===== INFORMATION SUPPLIED
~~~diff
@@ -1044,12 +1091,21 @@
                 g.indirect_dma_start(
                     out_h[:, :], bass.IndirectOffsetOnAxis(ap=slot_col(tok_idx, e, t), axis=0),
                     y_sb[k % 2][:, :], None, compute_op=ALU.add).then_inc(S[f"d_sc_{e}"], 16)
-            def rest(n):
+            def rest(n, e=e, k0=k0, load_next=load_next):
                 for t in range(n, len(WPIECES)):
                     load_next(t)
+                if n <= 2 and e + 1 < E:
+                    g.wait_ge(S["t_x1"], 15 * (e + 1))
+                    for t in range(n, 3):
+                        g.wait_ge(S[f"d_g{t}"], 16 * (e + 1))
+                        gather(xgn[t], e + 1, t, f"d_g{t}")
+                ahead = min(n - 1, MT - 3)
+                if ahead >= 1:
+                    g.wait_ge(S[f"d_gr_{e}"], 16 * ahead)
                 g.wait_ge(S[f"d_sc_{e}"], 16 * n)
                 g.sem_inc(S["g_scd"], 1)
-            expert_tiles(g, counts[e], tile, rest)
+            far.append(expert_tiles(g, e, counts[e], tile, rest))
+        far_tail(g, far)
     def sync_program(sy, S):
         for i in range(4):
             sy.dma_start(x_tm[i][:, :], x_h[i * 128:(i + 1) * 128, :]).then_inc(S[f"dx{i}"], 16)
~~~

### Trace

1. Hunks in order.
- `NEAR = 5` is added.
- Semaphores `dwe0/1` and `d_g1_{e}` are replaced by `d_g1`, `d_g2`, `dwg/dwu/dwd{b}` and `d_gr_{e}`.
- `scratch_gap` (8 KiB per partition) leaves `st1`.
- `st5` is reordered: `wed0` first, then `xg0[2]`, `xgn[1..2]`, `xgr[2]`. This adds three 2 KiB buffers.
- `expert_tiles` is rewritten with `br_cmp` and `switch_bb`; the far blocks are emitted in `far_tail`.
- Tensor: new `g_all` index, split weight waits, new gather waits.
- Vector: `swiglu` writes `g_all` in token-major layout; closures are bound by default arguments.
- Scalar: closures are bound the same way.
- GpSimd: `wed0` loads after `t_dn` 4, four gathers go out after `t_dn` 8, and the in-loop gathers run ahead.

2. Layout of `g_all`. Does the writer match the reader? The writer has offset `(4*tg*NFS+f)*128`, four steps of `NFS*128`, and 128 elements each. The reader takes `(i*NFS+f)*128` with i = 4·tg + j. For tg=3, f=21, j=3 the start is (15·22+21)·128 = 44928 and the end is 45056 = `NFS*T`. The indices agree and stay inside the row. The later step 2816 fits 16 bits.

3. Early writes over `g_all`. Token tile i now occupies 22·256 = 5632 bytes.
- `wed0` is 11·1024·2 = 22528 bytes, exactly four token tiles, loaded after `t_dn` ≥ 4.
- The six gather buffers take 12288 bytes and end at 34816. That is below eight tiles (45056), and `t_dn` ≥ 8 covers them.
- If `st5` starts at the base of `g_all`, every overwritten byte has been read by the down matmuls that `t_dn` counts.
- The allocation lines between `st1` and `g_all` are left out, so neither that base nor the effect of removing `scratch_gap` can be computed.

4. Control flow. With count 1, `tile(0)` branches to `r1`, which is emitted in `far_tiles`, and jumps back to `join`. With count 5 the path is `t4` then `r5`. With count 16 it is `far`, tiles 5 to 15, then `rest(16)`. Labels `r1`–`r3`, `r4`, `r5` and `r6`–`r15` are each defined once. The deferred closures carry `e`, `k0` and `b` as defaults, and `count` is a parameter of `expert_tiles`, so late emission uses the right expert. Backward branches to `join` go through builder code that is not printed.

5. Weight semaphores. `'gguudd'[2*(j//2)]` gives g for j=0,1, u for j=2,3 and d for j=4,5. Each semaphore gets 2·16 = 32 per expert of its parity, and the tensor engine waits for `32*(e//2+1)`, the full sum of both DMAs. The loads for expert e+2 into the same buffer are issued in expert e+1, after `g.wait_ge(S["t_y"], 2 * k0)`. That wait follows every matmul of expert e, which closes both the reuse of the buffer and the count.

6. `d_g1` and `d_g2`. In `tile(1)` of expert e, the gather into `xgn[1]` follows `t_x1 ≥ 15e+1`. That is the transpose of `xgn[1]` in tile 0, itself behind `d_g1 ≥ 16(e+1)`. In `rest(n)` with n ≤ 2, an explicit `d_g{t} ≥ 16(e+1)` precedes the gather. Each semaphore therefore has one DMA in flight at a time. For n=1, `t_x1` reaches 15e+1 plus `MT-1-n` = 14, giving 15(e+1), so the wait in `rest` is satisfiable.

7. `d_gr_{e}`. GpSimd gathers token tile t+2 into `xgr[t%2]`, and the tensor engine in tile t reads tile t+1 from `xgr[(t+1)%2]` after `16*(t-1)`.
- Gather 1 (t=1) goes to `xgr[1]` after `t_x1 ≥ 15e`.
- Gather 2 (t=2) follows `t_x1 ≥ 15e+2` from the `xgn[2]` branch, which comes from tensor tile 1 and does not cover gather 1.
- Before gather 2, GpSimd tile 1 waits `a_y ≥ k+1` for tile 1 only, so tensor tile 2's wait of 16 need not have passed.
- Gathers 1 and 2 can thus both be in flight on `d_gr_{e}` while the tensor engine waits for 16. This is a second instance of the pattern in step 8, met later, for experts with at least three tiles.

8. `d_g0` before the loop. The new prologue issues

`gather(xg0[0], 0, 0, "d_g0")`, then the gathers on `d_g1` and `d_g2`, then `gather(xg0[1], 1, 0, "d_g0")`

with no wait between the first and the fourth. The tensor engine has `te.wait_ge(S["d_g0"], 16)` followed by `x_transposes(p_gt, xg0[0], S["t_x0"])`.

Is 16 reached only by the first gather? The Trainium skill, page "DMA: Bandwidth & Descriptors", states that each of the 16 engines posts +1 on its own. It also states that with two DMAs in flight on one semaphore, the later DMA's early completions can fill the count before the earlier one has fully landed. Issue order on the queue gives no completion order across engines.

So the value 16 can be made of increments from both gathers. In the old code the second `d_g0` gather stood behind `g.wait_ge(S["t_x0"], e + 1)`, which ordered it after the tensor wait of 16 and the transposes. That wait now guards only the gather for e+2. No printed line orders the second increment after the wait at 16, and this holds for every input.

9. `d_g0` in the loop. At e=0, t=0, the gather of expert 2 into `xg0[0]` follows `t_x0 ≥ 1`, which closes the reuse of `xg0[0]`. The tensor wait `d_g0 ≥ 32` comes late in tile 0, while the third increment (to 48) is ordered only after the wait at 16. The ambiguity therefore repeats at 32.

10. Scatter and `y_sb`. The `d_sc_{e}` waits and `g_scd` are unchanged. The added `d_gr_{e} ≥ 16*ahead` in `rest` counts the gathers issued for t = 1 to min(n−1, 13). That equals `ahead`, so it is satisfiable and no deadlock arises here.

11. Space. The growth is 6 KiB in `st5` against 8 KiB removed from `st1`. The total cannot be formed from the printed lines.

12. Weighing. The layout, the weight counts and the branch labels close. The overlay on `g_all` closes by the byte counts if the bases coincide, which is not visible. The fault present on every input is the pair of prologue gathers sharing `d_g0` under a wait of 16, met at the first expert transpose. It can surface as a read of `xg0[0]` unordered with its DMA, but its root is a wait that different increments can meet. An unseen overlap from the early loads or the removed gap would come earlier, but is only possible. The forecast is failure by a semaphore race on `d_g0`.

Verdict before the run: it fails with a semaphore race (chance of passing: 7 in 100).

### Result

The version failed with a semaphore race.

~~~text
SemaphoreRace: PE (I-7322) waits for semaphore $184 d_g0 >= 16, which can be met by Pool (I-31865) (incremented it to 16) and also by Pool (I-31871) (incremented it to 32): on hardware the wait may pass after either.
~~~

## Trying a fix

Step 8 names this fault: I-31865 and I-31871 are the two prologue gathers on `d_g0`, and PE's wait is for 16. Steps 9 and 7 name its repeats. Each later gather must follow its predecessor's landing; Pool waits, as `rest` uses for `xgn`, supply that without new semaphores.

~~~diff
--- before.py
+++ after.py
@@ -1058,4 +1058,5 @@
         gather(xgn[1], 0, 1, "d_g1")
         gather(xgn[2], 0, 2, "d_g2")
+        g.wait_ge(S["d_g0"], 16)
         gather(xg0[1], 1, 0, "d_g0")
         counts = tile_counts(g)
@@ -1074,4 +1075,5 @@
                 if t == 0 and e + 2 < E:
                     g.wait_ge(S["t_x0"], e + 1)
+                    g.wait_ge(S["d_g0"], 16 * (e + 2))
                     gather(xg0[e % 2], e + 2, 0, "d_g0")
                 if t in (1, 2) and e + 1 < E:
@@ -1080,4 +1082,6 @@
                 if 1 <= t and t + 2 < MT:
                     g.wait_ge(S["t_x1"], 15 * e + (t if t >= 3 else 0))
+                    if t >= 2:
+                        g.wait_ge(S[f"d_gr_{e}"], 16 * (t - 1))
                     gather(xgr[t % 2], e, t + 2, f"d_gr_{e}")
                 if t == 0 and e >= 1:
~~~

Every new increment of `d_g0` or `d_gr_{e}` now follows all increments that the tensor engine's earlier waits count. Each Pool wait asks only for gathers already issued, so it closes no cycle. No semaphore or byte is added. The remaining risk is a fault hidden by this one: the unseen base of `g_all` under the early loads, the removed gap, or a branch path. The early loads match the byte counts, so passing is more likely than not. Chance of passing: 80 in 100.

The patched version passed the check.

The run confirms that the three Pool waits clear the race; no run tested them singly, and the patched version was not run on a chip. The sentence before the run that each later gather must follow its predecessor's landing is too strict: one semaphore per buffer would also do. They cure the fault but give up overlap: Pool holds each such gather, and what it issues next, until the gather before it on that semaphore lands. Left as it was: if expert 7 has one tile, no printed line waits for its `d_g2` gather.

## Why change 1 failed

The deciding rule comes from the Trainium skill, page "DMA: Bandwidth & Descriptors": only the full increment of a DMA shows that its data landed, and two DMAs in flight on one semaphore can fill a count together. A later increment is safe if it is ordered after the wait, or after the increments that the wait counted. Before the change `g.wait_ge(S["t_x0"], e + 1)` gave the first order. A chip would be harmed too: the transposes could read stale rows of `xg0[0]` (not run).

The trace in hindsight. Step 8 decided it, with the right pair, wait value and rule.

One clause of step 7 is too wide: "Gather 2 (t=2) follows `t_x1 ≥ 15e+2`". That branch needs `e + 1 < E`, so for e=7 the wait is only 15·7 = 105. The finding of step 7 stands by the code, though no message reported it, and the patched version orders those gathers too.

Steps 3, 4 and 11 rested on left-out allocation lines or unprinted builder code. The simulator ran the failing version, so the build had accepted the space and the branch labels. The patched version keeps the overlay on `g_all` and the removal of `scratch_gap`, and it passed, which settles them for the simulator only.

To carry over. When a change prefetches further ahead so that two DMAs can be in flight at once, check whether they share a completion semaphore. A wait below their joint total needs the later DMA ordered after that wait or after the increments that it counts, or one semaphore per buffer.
==========
PROBLEM DETAILS: Given the records above, reproduce precisely and only the lines between the line holding "- Tensor: new" and the line holding "starts at the", inclusive.

YOUR SOLUTION:
- Tensor: new `g_all` index, split weight waits, new gather waits.
- Vector: `swiglu` writes `g_all` in token-major layout; closures are bound by default arguments.
- Scalar: closures are bound the same way.
- GpSimd: `wed0` loads after `t_dn` 4, four gathers go out after `t_dn` 8, and the in-loop gathers run ahead.

2. Layout of `g_all`. Does the writer match the reader? The writer has offset `(4*tg*NFS+f)*128`, four steps of `NFS*128`, and 128 elements each. The reader takes `(i*NFS+f)*128` with i = 4·tg + j. For tg=3, f=21, j=3 the start is (15·22+21)·128 = 44928 and the end is 45056 = `NFS*T`. The indices agree and stay inside the row. The later step 2816 fits 16 bits.

3. Early writes over `g_all`. Token tile i now occupies 22·256 = 5632 bytes.
- `wed0` is 11·1024·2 = 22528 bytes, exactly four token tiles, loaded after `t_dn` ≥ 4.
- The six gather buffers take 12288 bytes and end at 34816. That is below eight tiles (45056), and `t_dn` ≥ 8 covers them.
- If `st5` starts at the base of `g_all`, every overwritten byte has been read by the down matmuls that `t_dn` counts.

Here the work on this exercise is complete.